We’ve moved somewhat away from that, but we’re still inspired by that idea: this guy who is the most powerful man in the world, up against these two people who have the least power in the world, but they have something that he will never have, this intense love for each other – which means that in their own way, they’re ultimately much more powerful and fulfilled than he will ever be. And all of the imagery in the piece is all water, blood – it’s supposed to be a sea nymph, etcetera, etcetera – and that was indeed an inspiration to just set it all in a bathroom with this powerful man, with the two servants that are preparing his bath, and the relationship plays out from there.
COSTANZO: One other thing we found when we started rehearsing this, I think, is that we had the feeling – and I don’t know that the audience would ever know this from anything we did – that the two workers are undocumented immigrants. The stakes are even higher, in that he can threaten them; if they stand up for themselves, they can sort of be sent home, so there’s an even greater disparity there.
What is it that you find in Handel that allows for such universality? There seems to be something about his work that makes it very nearly as timeless as the Shakespeare we just encountered in Central Park.
ALDEN: Absolutely, yeah. The great thing about Handel operas is that on one level they’re written very specifically – the psychology of the characters is beautifully composed by Handel, and he brings his characters to life in an amazing, three-dimensional way. But on the other hand, the settings of his pieces are really, in a funny way, not that important. The psychology of his characters, which is so specifically portrayed, still seems so close and so true to the psychology of the way people are in our time. So his pieces are very easy to pull out from the eras they’re based in and put them wherever you want. The characters are so alive and the situations are so potently portrayed that it’s very inspiring. It’s not hard to make them exciting and relevant to an audience in our own moment.
COSTANZO: Having just done a Vivaldi opera, which is all about the convoluted plot, Handel’s music is very much focused on emotion. He’s incredibly inventive, but I was talking once with somebody about the difference between singing Handel and Bach, who’s also very inventive: With Bach, you have to be two measures ahead of whatever you’re doing, and with Handel you can be completely in the measure, in that he lets you live emotionally through his harmony changes – as opposed to these cascading harmony changes that are coming a mile a minute, which are fascinating musically, but they don’t allow for dramatic expression in the same way.

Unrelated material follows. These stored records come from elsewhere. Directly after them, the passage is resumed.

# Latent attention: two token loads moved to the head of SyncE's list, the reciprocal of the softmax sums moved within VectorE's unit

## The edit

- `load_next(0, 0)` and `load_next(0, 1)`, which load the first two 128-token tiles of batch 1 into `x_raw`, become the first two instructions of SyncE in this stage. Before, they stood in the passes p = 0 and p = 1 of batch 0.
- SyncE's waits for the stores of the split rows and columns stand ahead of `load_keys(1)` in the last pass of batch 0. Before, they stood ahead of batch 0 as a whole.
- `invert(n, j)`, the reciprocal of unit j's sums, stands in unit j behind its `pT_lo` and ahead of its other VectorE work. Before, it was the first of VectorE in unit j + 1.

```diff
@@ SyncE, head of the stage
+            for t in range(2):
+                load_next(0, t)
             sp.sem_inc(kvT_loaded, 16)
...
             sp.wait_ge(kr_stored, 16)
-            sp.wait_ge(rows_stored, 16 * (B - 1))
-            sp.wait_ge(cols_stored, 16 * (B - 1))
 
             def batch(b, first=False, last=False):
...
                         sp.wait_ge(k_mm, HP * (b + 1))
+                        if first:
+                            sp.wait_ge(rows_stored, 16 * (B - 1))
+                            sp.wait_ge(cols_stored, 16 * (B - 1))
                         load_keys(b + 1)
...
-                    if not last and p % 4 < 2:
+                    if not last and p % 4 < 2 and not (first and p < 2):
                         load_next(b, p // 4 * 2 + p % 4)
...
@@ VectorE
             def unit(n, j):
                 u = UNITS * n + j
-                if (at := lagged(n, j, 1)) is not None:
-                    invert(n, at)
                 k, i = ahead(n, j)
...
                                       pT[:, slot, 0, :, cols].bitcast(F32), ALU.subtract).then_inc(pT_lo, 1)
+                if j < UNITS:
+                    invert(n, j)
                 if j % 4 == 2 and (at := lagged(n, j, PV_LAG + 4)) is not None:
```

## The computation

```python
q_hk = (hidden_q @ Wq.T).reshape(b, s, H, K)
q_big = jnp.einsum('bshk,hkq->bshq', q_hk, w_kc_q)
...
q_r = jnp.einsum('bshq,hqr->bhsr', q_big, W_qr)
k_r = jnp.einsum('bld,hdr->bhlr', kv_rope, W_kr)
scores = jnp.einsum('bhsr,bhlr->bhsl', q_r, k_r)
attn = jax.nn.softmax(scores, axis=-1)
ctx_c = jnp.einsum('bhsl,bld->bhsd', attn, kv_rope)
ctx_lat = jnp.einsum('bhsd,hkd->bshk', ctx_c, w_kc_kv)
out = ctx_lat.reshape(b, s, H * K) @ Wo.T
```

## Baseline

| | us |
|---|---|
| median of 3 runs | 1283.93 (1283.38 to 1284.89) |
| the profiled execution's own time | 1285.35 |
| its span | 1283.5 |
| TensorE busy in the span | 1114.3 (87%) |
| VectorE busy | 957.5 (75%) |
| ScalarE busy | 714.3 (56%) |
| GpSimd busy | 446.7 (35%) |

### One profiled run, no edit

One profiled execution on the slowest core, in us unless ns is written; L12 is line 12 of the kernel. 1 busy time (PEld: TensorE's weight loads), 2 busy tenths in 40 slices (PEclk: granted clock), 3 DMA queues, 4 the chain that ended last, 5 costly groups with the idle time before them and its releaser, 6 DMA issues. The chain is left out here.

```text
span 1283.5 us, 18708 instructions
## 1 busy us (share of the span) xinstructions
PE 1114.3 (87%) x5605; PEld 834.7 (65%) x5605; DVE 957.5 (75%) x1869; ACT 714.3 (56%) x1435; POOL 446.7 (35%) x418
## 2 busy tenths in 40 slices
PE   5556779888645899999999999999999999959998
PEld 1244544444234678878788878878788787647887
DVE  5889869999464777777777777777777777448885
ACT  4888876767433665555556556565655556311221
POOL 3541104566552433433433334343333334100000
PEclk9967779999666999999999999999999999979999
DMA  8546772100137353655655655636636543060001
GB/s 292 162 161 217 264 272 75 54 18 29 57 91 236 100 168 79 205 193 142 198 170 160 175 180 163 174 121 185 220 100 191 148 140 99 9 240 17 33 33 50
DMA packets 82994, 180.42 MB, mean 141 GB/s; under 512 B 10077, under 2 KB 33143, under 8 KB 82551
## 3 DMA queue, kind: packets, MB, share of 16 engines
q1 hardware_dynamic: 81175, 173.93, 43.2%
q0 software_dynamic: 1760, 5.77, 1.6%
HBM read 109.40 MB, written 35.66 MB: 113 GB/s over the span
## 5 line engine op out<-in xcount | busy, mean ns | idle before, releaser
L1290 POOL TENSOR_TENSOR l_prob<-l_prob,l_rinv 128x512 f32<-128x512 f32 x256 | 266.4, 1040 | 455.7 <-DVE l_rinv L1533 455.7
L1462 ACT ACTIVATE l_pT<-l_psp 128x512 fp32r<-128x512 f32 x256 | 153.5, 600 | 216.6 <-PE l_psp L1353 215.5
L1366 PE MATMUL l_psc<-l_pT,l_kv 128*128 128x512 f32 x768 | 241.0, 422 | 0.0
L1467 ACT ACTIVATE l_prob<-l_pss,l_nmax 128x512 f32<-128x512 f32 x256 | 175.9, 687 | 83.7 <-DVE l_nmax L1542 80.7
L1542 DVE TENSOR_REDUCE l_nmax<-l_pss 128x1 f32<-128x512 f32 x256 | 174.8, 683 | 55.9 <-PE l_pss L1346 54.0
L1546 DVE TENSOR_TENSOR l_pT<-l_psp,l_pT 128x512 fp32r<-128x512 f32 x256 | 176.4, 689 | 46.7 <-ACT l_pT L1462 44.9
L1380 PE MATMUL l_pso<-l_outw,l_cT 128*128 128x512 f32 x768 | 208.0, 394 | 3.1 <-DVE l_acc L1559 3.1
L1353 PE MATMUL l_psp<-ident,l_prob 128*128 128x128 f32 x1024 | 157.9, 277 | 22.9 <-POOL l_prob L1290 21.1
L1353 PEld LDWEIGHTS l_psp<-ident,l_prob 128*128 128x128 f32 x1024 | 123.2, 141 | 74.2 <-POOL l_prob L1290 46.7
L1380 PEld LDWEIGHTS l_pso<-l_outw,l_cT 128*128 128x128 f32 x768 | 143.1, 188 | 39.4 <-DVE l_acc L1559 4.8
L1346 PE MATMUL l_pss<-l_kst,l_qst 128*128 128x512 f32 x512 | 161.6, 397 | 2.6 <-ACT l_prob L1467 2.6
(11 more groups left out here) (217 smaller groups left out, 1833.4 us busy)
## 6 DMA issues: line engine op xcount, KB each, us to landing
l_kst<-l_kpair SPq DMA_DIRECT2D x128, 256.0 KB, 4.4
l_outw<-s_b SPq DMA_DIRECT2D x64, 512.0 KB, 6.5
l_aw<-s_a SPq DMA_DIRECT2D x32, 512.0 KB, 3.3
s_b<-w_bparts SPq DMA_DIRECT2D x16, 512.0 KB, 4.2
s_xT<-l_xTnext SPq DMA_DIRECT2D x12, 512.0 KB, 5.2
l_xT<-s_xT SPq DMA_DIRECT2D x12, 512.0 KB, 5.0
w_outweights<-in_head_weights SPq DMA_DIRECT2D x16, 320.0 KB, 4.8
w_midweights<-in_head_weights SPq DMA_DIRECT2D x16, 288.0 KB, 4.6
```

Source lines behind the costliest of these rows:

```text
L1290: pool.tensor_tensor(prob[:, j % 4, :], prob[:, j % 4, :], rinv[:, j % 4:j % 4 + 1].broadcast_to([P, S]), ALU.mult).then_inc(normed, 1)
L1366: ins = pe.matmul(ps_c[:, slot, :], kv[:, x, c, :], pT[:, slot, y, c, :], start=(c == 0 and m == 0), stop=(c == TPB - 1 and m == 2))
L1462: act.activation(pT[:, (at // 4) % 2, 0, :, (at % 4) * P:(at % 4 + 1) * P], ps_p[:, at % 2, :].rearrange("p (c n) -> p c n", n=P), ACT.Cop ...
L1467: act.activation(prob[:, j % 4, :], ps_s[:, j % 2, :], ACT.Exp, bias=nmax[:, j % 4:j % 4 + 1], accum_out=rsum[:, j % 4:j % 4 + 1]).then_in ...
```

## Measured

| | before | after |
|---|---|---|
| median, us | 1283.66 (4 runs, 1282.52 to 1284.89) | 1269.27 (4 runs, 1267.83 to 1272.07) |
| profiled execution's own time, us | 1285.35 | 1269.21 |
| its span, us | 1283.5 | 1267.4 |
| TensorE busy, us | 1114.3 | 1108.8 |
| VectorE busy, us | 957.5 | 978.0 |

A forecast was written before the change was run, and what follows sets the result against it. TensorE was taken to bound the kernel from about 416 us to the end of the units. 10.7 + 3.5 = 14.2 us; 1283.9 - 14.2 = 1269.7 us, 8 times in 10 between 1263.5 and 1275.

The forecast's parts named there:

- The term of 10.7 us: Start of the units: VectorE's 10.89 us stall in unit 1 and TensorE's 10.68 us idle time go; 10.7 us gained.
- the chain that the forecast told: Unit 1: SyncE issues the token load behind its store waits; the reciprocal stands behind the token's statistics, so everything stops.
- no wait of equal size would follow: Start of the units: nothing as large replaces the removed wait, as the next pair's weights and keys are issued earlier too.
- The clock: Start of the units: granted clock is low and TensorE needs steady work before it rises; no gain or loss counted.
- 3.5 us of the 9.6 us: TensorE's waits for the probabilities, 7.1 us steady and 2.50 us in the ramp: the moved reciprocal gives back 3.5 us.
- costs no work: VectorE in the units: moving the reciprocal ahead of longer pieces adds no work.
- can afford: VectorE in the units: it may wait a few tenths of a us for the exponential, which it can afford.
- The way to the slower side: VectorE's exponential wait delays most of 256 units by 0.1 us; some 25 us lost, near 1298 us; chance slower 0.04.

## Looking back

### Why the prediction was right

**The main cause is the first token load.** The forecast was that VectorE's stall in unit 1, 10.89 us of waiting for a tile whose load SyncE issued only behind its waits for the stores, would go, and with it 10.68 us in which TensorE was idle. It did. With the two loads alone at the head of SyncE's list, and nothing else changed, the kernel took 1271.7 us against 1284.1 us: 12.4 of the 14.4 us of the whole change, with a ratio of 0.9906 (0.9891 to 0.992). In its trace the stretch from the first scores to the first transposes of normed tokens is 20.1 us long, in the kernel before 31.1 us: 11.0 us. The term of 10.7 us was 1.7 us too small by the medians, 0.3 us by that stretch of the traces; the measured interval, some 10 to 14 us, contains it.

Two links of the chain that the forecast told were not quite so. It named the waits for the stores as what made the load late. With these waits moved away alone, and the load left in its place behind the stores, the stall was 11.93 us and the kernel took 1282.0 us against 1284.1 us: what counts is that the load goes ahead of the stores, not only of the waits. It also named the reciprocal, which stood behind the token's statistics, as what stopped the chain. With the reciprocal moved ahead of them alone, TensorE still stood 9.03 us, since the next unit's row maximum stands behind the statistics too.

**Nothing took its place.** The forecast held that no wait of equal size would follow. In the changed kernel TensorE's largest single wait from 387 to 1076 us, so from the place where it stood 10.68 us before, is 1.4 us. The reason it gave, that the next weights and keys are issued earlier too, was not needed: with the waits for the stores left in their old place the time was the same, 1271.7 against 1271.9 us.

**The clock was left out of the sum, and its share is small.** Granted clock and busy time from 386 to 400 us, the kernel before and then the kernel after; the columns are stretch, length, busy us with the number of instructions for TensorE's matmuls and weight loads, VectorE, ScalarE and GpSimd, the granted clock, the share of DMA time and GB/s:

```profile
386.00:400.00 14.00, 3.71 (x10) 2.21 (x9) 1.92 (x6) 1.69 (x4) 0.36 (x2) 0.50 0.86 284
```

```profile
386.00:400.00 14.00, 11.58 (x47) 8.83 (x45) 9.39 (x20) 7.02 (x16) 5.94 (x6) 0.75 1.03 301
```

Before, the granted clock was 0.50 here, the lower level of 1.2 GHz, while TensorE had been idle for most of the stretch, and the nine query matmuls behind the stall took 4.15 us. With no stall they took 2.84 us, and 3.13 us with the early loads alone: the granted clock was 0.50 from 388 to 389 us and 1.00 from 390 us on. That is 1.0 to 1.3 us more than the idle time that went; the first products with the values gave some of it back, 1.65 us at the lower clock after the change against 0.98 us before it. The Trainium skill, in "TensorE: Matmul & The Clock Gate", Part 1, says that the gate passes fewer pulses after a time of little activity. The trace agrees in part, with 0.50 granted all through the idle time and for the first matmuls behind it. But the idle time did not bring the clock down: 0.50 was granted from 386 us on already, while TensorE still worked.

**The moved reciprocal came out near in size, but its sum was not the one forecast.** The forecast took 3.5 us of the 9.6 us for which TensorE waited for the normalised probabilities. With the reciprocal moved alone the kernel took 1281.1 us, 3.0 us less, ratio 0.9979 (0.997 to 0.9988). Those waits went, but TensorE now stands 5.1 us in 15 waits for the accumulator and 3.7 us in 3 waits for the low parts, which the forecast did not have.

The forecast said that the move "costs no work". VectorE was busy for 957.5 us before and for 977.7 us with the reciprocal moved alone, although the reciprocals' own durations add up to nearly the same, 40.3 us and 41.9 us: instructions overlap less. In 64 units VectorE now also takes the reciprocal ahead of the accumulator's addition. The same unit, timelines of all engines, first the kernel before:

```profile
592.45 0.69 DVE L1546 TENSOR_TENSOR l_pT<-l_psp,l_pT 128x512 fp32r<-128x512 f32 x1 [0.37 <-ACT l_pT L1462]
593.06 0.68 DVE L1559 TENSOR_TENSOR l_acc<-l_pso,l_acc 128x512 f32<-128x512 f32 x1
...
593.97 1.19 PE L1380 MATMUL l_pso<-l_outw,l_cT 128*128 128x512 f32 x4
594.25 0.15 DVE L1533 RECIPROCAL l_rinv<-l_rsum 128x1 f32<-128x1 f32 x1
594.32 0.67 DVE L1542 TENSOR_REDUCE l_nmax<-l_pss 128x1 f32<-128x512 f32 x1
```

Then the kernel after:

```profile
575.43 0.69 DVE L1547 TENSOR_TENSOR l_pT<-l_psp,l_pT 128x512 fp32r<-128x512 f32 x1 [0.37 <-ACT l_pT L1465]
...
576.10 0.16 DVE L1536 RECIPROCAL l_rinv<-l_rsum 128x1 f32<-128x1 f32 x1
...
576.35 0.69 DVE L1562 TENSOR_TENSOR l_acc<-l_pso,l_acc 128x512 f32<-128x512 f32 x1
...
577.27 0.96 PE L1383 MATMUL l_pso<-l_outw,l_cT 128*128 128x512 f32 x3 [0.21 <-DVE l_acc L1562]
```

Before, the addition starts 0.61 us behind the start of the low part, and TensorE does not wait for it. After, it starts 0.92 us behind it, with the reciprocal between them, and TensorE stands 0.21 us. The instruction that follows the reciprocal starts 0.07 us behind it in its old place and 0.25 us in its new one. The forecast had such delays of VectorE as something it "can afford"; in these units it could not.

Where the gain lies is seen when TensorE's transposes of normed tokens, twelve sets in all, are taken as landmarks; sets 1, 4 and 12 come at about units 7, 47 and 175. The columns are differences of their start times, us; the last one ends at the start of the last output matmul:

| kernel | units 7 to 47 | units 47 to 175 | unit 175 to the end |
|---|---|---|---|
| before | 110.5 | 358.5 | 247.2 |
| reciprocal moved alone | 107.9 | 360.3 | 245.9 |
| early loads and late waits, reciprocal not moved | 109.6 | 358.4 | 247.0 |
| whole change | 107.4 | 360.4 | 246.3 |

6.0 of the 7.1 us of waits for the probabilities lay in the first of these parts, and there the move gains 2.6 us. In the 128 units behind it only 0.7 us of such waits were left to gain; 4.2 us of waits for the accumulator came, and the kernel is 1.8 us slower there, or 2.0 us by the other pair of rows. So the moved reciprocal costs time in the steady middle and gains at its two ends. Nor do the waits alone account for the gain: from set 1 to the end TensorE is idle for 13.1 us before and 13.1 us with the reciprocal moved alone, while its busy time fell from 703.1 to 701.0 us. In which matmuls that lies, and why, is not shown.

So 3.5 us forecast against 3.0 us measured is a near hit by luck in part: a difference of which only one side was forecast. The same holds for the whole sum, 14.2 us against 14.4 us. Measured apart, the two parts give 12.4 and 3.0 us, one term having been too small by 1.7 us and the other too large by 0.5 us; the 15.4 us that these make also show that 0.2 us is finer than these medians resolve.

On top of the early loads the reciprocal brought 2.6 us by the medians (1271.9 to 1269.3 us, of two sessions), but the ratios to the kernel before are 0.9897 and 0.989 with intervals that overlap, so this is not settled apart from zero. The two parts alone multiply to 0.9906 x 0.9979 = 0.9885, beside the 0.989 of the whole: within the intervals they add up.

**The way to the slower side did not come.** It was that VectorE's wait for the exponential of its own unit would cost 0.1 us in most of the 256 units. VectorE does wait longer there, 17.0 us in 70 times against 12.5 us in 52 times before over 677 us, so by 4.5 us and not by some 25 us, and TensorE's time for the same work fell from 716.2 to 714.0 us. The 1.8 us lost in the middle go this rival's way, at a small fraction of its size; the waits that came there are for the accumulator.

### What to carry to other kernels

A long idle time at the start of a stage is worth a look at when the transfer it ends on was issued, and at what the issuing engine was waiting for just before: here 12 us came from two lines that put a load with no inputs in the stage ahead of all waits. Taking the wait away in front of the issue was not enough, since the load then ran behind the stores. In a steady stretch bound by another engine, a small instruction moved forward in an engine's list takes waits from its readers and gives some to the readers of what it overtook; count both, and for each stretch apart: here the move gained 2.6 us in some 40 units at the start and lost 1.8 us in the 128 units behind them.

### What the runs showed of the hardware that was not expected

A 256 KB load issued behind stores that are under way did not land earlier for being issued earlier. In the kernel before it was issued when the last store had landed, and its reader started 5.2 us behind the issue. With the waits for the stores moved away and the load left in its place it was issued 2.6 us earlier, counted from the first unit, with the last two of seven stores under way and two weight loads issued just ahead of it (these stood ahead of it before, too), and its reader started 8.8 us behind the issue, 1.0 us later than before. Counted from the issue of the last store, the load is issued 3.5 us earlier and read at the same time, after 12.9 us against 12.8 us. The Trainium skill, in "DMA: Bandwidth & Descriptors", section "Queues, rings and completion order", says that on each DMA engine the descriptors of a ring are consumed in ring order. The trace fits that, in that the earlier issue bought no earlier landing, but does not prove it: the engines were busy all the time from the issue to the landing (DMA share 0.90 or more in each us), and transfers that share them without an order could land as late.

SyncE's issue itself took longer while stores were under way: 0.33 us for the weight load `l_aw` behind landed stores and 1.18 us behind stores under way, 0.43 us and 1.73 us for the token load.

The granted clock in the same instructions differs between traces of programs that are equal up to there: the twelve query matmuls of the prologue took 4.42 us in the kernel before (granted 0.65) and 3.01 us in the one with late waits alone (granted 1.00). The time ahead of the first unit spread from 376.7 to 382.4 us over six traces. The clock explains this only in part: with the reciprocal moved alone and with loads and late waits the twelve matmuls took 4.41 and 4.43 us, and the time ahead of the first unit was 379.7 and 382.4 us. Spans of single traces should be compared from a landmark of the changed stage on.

In fact, if I sing Bach, some people might say, stop making it so dramatic! Clean it up, and sing the Bach. Whereas Handel, if you clean it up there’s really nothing there. What he does is he leaves space. Like, when I work with choreographers… I worked a lot with Karole Armitage. She would say, “I’m looking for music.” I would say, tell me something important about the music. And she would say, “It’s got to leave space for the choreography.” Handel knows how to leave space, for the performer and for the director and for the drama. He leaves that space, which is a kind of ineffable thing.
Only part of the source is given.